Nu moet het gezegd worden dat Oculus, Valve en Sony onderling meer overeenkomsten vertonen dan een van hen met een eerder, experimenteel apparaat als de Leap Motion deelt, maar alsnog zijn de onderlinge verschillen fundamenteel. De rol van de kleinere aanbieders met experimentele technologieën moet dan ook vooral begrepen worden als een pioniersfunctie. Op het moment lijkt het aannemelijk dat de grote namen het roer in handen nemen en de kleinere ontwikkelaars zich naar de marges verplaatsen.
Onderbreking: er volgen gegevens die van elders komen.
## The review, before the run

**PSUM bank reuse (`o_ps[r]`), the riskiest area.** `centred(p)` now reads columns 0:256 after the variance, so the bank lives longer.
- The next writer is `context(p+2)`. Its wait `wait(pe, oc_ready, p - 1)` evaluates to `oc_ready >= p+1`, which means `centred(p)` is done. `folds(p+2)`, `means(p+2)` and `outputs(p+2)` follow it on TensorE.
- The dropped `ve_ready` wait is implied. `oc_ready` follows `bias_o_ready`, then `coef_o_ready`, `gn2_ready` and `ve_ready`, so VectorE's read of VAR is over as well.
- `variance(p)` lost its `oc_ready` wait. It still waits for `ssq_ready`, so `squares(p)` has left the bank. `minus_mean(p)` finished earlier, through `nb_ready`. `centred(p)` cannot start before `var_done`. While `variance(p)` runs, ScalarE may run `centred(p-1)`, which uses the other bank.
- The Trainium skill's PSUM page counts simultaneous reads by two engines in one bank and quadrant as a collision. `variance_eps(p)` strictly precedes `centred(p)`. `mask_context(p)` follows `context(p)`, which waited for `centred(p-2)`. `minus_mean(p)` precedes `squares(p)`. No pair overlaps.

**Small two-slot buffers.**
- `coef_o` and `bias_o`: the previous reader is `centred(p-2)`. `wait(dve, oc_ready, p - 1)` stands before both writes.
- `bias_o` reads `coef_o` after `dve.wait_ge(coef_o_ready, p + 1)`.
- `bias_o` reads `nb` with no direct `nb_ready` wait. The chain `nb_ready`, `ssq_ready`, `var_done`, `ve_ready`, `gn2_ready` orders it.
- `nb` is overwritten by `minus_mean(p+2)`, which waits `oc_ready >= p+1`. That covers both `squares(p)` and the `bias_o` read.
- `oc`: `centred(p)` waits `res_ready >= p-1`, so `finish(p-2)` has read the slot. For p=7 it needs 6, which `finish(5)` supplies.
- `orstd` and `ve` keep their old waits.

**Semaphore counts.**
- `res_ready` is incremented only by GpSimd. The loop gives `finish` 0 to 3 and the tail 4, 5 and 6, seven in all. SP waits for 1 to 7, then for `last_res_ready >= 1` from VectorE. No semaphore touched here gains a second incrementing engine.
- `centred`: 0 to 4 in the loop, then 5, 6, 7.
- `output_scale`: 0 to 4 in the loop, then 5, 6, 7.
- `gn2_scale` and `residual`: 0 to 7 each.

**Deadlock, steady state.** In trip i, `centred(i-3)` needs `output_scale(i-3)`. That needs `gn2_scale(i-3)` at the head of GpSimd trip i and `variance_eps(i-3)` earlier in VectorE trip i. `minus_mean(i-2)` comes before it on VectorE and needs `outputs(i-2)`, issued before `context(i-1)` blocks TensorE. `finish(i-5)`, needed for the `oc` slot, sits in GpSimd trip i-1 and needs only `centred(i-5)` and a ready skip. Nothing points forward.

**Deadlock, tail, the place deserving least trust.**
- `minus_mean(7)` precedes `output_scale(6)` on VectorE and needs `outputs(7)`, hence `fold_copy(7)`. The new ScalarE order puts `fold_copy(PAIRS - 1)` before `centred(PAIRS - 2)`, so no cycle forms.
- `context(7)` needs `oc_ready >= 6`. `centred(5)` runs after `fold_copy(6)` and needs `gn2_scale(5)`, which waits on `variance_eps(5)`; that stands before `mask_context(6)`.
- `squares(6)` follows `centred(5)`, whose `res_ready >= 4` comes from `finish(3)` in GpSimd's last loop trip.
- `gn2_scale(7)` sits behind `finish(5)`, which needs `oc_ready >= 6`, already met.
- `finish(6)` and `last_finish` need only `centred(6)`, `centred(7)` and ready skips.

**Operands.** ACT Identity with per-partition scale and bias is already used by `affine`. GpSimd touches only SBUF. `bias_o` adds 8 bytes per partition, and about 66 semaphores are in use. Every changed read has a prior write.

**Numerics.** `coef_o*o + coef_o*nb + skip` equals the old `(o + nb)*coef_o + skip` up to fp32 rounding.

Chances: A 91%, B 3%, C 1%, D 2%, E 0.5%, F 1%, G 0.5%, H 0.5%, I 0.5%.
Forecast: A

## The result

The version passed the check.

Wat dat betreft is een mogelijke industriestandaard dus een stap dichterbij gekomen, maar de verschillen tussen de Oculus Touch, de Vive-controllers en de besturing van Playstation VR zijn groot genoeg dat elke uitspraak over een VR-standaard voorlopig giswerk blijft. Toen ik Lee daarnaar vroeg, vertelde hij mij: "De winnaar van de VR-race zal diegene zijn die het meest natuurlijk aanvoelt, en de spelers een concrete besturing aanbiedt." Karns lijkt het met hem eens te zijn: "Wat het medium zal definiëren, is niet iemand die van bovenaf naar het publiek schreeuwt dat ze verkeerd spelen. Mensen zullen spelen op de manier die hen het meeste aanstaat, en dat zal de taal van het medium bepalen." Oftewel: tijd en de markt zullen uitkomst bieden.
En daarmee zien we de toekomst voor de komende jaren in een notendop. VR is er al: het is betaalbaar, het werkt en het is binnenkort onvermijdelijk in je woonkamer. Alle ingrediënten zijn aanwezig voor de perfecte storm die zal veranderen hoe wij ons tot onze technologie verhouden. Maar het zal pas na die storm zijn, als we daadwerkelijk met zijn allen een bril op onze snuit hebben, dat we kunnen kijken welke nieuwe besturingen werken. Het perfecte Holodeck is dus nog even van ons verwijderd.